(Beginning of EXERCISE DATA)
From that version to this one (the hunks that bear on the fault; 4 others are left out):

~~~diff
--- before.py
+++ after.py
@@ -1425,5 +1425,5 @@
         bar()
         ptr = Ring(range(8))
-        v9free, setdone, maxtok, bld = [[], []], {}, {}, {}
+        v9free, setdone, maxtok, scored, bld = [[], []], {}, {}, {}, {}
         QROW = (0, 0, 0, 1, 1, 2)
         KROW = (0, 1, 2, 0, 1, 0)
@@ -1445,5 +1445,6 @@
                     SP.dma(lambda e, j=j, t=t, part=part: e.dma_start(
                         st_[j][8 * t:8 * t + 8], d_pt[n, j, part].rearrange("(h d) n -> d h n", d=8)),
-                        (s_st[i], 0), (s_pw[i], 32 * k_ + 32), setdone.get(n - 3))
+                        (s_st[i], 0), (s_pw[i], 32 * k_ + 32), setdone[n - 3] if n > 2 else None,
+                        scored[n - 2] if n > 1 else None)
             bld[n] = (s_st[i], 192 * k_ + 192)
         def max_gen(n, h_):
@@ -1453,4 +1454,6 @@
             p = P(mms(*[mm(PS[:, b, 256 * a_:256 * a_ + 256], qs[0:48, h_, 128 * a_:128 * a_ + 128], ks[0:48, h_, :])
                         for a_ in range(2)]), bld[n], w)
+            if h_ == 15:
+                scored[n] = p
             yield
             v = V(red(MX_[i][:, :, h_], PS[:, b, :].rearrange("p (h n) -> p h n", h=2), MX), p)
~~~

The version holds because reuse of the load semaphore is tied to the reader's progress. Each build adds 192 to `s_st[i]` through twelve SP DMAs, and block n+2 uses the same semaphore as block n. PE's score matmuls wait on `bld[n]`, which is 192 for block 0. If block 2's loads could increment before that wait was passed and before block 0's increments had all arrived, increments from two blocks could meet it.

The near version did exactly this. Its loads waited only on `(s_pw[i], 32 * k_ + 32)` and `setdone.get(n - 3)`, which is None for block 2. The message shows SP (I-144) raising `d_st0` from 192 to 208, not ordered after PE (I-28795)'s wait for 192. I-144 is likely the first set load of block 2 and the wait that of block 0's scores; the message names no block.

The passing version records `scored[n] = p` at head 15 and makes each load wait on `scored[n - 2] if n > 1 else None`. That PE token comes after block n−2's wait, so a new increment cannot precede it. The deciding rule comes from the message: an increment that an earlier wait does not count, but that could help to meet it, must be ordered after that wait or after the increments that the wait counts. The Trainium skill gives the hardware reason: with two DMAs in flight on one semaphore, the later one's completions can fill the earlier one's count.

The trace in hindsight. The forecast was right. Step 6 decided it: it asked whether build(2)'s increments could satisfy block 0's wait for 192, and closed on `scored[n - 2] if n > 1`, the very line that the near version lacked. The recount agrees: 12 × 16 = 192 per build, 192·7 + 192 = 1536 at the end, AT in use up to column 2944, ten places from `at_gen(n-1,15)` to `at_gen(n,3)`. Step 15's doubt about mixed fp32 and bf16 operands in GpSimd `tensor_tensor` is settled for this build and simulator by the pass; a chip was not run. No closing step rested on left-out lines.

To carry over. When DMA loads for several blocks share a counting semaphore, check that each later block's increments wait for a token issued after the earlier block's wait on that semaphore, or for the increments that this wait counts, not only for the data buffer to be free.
(End of EXERCISE DATA)
(Beginning of EXERCISE DATA)
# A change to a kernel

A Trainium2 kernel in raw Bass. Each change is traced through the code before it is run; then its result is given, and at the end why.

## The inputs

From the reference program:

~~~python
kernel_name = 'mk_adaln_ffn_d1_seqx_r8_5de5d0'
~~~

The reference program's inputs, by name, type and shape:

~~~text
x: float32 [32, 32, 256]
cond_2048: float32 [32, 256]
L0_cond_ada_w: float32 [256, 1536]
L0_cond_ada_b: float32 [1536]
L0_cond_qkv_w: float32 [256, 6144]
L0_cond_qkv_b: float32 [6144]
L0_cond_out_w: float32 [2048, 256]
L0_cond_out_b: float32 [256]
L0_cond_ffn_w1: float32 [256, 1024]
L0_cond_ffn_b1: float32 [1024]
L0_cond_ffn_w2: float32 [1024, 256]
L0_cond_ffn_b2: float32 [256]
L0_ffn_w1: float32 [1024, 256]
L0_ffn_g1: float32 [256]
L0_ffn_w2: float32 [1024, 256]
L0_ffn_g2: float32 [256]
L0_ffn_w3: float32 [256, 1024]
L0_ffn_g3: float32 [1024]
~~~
(End of EXERCISE DATA)
(Beginning of EXERCISE DATA)
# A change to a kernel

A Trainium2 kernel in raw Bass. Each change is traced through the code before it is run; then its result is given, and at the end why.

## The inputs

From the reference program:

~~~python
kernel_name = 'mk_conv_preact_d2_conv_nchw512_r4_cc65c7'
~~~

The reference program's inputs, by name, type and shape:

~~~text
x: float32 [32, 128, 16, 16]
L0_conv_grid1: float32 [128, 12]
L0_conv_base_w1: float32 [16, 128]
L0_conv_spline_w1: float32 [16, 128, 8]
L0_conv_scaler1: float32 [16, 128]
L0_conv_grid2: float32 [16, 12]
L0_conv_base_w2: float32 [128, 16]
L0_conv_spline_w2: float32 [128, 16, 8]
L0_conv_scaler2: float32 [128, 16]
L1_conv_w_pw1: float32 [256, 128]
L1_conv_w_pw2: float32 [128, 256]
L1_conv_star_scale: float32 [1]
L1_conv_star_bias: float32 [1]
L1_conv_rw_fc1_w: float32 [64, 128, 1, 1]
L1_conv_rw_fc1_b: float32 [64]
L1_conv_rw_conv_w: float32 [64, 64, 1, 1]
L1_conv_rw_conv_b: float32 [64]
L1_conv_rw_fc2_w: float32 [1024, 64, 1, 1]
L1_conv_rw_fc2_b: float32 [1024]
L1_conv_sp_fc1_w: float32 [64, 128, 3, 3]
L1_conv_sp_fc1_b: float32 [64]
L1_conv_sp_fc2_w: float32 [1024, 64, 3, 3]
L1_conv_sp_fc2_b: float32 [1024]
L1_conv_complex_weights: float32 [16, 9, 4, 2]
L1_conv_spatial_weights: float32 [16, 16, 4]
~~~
(End of EXERCISE DATA)
▸ PROBLEM REQUIREMENTS:
Could you restate word for word the lines above from the one containing "L0_cond_out_b: float32 [256]" through the one containing "L0_ffn_w3: float32 [256, 1024]", both included, and nothing else?

▸ OUTPUT FOR THIS EXERCISE:
L0_cond_out_b: float32 [256]
L0_cond_ffn_w1: float32 [256, 1024]
L0_cond_ffn_b1: float32 [1024]
L0_cond_ffn_w2: float32 [1024, 256]
L0_cond_ffn_b2: float32 [256]
L0_ffn_w1: float32 [1024, 256]
L0_ffn_g1: float32 [256]
L0_ffn_w2: float32 [1024, 256]
L0_ffn_g2: float32 [256]
L0_ffn_w3: float32 [256, 1024]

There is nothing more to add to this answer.